Assigned task:
The response must contain all of the entries, each one repeated exactly.
*** Source data
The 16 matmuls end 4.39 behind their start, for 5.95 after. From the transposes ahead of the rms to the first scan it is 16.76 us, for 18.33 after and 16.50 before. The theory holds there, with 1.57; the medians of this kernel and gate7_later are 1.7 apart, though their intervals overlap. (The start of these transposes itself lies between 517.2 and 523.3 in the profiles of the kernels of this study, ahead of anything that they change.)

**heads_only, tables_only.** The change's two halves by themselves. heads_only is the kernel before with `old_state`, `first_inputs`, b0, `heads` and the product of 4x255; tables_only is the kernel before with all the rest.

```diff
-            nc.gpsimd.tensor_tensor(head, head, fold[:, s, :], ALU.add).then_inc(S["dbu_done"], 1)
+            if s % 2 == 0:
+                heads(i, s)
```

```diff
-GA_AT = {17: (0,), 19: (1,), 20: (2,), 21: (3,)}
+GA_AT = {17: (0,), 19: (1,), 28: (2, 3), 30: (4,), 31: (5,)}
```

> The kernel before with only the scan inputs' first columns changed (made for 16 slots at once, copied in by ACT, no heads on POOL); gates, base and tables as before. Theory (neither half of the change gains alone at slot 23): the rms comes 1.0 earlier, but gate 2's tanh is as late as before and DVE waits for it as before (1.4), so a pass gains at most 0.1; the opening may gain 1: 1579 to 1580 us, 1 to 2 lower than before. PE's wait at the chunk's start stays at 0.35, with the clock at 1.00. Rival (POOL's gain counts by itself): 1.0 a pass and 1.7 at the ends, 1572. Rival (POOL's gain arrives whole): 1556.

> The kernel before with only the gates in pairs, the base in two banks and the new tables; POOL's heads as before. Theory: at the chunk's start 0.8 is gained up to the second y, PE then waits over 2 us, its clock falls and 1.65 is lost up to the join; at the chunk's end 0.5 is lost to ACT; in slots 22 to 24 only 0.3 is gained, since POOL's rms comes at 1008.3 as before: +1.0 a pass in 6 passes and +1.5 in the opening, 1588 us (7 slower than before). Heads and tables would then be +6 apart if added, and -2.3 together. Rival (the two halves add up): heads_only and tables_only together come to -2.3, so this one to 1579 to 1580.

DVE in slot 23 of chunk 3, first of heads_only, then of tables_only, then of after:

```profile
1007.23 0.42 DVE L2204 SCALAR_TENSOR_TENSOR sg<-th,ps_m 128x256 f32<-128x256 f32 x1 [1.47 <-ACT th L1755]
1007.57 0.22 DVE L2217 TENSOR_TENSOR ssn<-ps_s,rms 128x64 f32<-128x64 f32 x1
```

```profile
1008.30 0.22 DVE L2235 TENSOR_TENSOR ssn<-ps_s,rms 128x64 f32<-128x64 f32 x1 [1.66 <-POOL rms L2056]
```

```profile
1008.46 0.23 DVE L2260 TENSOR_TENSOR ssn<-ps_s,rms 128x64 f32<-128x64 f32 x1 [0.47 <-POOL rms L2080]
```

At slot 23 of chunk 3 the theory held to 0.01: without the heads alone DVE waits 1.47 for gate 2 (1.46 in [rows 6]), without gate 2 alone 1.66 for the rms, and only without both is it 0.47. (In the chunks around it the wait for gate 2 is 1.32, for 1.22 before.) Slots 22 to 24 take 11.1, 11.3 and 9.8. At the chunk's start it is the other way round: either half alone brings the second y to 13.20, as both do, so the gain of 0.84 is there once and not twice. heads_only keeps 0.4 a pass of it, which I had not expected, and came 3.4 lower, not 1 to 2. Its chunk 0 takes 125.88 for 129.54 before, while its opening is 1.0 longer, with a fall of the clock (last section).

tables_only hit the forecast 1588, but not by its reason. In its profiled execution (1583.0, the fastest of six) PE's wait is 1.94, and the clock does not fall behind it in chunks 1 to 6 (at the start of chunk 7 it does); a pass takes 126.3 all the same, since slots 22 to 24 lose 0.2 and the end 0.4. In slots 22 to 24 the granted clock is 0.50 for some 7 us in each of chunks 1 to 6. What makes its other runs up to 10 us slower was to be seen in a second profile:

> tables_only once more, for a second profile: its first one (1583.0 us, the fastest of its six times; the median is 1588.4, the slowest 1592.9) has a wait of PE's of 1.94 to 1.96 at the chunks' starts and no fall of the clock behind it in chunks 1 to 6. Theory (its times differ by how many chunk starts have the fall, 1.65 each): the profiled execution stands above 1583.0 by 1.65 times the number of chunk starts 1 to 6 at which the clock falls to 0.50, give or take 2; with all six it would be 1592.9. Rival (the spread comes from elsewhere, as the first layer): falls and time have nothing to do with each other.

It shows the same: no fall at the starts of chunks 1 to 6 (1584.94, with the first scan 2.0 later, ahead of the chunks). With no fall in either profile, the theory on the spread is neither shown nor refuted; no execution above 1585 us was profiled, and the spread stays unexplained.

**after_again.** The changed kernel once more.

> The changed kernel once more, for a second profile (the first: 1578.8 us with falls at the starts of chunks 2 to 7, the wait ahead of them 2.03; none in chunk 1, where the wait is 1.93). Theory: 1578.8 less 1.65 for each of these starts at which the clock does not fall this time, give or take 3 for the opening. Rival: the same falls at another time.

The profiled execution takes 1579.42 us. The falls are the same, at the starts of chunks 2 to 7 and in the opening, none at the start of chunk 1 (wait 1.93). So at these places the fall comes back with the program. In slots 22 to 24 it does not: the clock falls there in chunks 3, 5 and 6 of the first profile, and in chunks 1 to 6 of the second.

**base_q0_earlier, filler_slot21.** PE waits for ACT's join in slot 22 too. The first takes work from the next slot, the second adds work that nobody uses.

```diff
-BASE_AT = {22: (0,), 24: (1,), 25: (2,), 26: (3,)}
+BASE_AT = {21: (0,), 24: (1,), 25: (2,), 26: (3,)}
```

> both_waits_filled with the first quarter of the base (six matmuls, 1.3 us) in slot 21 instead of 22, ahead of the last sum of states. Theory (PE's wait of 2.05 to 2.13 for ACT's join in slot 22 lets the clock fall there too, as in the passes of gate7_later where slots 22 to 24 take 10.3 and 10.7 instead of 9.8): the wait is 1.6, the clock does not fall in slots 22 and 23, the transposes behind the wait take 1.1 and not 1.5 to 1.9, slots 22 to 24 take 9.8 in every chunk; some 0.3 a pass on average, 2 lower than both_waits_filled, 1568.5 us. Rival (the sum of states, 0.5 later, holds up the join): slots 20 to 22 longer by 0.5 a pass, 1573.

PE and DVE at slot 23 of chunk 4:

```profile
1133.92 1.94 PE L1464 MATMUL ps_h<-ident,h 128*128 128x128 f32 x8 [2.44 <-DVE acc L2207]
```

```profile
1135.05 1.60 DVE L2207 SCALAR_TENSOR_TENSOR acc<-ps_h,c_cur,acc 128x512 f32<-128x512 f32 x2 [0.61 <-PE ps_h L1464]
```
******
Output of the task:
The 16 matmuls end 4.39 behind their start, for 5.95 after. From the transposes ahead of the rms to the first scan it is 16.76 us, for 18.33 after and 16.50 before. The theory holds there, with 1.57; the medians of this kernel and gate7_later are 1.7 apart, though their intervals overlap. (The start of these transposes itself lies between 517.2 and 523.3 in the profiles of the kernels of this study, ahead of anything that they change.)

**heads_only, tables_only.** The change's two halves by themselves. heads_only is the kernel before with `old_state`, `first_inputs`, b0, `heads` and the product of 4x255; tables_only is the kernel before with all the rest.

```diff
-            nc.gpsimd.tensor_tensor(head, head, fold[:, s, :], ALU.add).then_inc(S["dbu_done"], 1)
+            if s % 2 == 0:
+                heads(i, s)
```

```diff
-GA_AT = {17: (0,), 19: (1,), 20: (2,), 21: (3,)}
+GA_AT = {17: (0,), 19: (1,), 28: (2, 3), 30: (4,), 31: (5,)}
```

> The kernel before with only the scan inputs' first columns changed (made for 16 slots at once, copied in by ACT, no heads on POOL); gates, base and tables as before. Theory (neither half of the change gains alone at slot 23): the rms comes 1.0 earlier, but gate 2's tanh is as late as before and DVE waits for it as before (1.4), so a pass gains at most 0.1; the opening may gain 1: 1579 to 1580 us, 1 to 2 lower than before. PE's wait at the chunk's start stays at 0.35, with the clock at 1.00. Rival (POOL's gain counts by itself): 1.0 a pass and 1.7 at the ends, 1572. Rival (POOL's gain arrives whole): 1556.

> The kernel before with only the gates in pairs, the base in two banks and the new tables; POOL's heads as before. Theory: at the chunk's start 0.8 is gained up to the second y, PE then waits over 2 us, its clock falls and 1.65 is lost up to the join; at the chunk's end 0.5 is lost to ACT; in slots 22 to 24 only 0.3 is gained, since POOL's rms comes at 1008.3 as before: +1.0 a pass in 6 passes and +1.5 in the opening, 1588 us (7 slower than before). Heads and tables would then be +6 apart if added, and -2.3 together. Rival (the two halves add up): heads_only and tables_only together come to -2.3, so this one to 1579 to 1580.

DVE in slot 23 of chunk 3, first of heads_only, then of tables_only, then of after:

```profile
1007.23 0.42 DVE L2204 SCALAR_TENSOR_TENSOR sg<-th,ps_m 128x256 f32<-128x256 f32 x1 [1.47 <-ACT th L1755]
1007.57 0.22 DVE L2217 TENSOR_TENSOR ssn<-ps_s,rms 128x64 f32<-128x64 f32 x1
```

```profile
1008.30 0.22 DVE L2235 TENSOR_TENSOR ssn<-ps_s,rms 128x64 f32<-128x64 f32 x1 [1.66 <-POOL rms L2056]
```

```profile
1008.46 0.23 DVE L2260 TENSOR_TENSOR ssn<-ps_s,rms 128x64 f32<-128x64 f32 x1 [0.47 <-POOL rms L2080]
```

At slot 23 of chunk 3 the theory held to 0.01: without the heads alone DVE waits 1.47 for gate 2 (1.46 in [rows 6]), without gate 2 alone 1.66 for the rms, and only without both is it 0.47. (In the chunks around it the wait for gate 2 is 1.32, for 1.22 before.) Slots 22 to 24 take 11.1, 11.3 and 9.8. At the chunk's start it is the other way round: either half alone brings the second y to 13.20, as both do, so the gain of 0.84 is there once and not twice. heads_only keeps 0.4 a pass of it, which I had not expected, and came 3.4 lower, not 1 to 2. Its chunk 0 takes 125.88 for 129.54 before, while its opening is 1.0 longer, with a fall of the clock (last section).

tables_only hit the forecast 1588, but not by its reason. In its profiled execution (1583.0, the fastest of six) PE's wait is 1.94, and the clock does not fall behind it in chunks 1 to 6 (at the start of chunk 7 it does); a pass takes 126.3 all the same, since slots 22 to 24 lose 0.2 and the end 0.4. In slots 22 to 24 the granted clock is 0.50 for some 7 us in each of chunks 1 to 6. What makes its other runs up to 10 us slower was to be seen in a second profile:

> tables_only once more, for a second profile: its first one (1583.0 us, the fastest of its six times; the median is 1588.4, the slowest 1592.9) has a wait of PE's of 1.94 to 1.96 at the chunks' starts and no fall of the clock behind it in chunks 1 to 6. Theory (its times differ by how many chunk starts have the fall, 1.65 each): the profiled execution stands above 1583.0 by 1.65 times the number of chunk starts 1 to 6 at which the clock falls to 0.50, give or take 2; with all six it would be 1592.9. Rival (the spread comes from elsewhere, as the first layer): falls and time have nothing to do with each other.

It shows the same: no fall at the starts of chunks 1 to 6 (1584.94, with the first scan 2.0 later, ahead of the chunks). With no fall in either profile, the theory on the spread is neither shown nor refuted; no execution above 1585 us was profiled, and the spread stays unexplained.

**after_again.** The changed kernel once more.

> The changed kernel once more, for a second profile (the first: 1578.8 us with falls at the starts of chunks 2 to 7, the wait ahead of them 2.03; none in chunk 1, where the wait is 1.93). Theory: 1578.8 less 1.65 for each of these starts at which the clock does not fall this time, give or take 3 for the opening. Rival: the same falls at another time.

The profiled execution takes 1579.42 us. The falls are the same, at the starts of chunks 2 to 7 and in the opening, none at the start of chunk 1 (wait 1.93). So at these places the fall comes back with the program. In slots 22 to 24 it does not: the clock falls there in chunks 3, 5 and 6 of the first profile, and in chunks 1 to 6 of the second.

**base_q0_earlier, filler_slot21.** PE waits for ACT's join in slot 22 too. The first takes work from the next slot, the second adds work that nobody uses.

```diff
-BASE_AT = {22: (0,), 24: (1,), 25: (2,), 26: (3,)}
+BASE_AT = {21: (0,), 24: (1,), 25: (2,), 26: (3,)}
```

> both_waits_filled with the first quarter of the base (six matmuls, 1.3 us) in slot 21 instead of 22, ahead of the last sum of states. Theory (PE's wait of 2.05 to 2.13 for ACT's join in slot 22 lets the clock fall there too, as in the passes of gate7_later where slots 22 to 24 take 10.3 and 10.7 instead of 9.8): the wait is 1.6, the clock does not fall in slots 22 and 23, the transposes behind the wait take 1.1 and not 1.5 to 1.9, slots 22 to 24 take 9.8 in every chunk; some 0.3 a pass on average, 2 lower than both_waits_filled, 1568.5 us. Rival (the sum of states, 0.5 later, holds up the join): slots 20 to 22 longer by 0.5 a pass, 1573.

PE and DVE at slot 23 of chunk 4:

```profile
1133.92 1.94 PE L1464 MATMUL ps_h<-ident,h 128*128 128x128 f32 x8 [2.44 <-DVE acc L2207]
```

```profile
1135.05 1.60 DVE L2207 SCALAR_TENSOR_TENSOR acc<-ps_h,c_cur,acc 128x512 f32<-128x512 f32 x2 [0.61 <-PE ps_h L1464]
```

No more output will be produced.